Segment Open
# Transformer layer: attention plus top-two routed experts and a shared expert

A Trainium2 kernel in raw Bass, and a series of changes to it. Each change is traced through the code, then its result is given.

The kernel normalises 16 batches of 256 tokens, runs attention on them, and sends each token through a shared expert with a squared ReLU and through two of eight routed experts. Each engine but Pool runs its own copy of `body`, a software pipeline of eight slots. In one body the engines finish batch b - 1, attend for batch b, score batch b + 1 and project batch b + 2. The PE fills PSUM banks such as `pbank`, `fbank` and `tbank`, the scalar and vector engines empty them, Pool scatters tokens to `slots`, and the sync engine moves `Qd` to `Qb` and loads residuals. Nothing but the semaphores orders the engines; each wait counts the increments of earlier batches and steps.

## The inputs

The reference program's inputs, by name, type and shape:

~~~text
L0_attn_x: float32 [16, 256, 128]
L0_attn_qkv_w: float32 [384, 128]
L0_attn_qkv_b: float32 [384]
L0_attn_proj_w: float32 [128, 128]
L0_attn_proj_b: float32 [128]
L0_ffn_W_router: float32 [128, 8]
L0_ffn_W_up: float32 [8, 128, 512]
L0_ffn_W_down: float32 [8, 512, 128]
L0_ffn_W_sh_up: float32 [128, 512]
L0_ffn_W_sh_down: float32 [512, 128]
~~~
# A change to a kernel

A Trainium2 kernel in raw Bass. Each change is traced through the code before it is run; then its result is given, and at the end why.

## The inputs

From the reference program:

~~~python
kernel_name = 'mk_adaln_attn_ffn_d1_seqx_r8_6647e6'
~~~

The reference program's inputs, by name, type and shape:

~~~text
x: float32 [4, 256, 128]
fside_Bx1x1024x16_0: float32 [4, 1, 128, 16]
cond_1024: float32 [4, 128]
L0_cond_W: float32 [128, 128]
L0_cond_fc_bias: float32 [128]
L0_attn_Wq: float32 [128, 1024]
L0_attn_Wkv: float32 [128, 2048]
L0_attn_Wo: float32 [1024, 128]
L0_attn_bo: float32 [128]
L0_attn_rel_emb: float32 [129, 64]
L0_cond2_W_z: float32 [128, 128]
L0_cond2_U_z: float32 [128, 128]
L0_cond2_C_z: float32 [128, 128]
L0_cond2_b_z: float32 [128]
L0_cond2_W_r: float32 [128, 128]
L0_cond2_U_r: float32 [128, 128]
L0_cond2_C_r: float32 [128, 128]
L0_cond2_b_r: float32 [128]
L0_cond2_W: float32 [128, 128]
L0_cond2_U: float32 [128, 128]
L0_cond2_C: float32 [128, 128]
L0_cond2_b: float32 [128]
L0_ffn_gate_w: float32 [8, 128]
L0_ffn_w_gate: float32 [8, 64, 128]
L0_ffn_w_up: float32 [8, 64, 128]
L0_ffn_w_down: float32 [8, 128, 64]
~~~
Segment Closed
Nothing but the lines from the line that contains "L0_cond2_U: float32 [128, 128]" to the last line of the records above should appear in the answer; please copy them exactly.

*Output below*:
L0_cond2_U: float32 [128, 128]
L0_cond2_C: float32 [128, 128]
L0_cond2_b: float32 [128]
L0_ffn_gate_w: float32 [8, 128]
L0_ffn_w_gate: float32 [8, 64, 128]
L0_ffn_w_up: float32 [8, 64, 128]
L0_ffn_w_down: float32 [8, 128, 64]
~~~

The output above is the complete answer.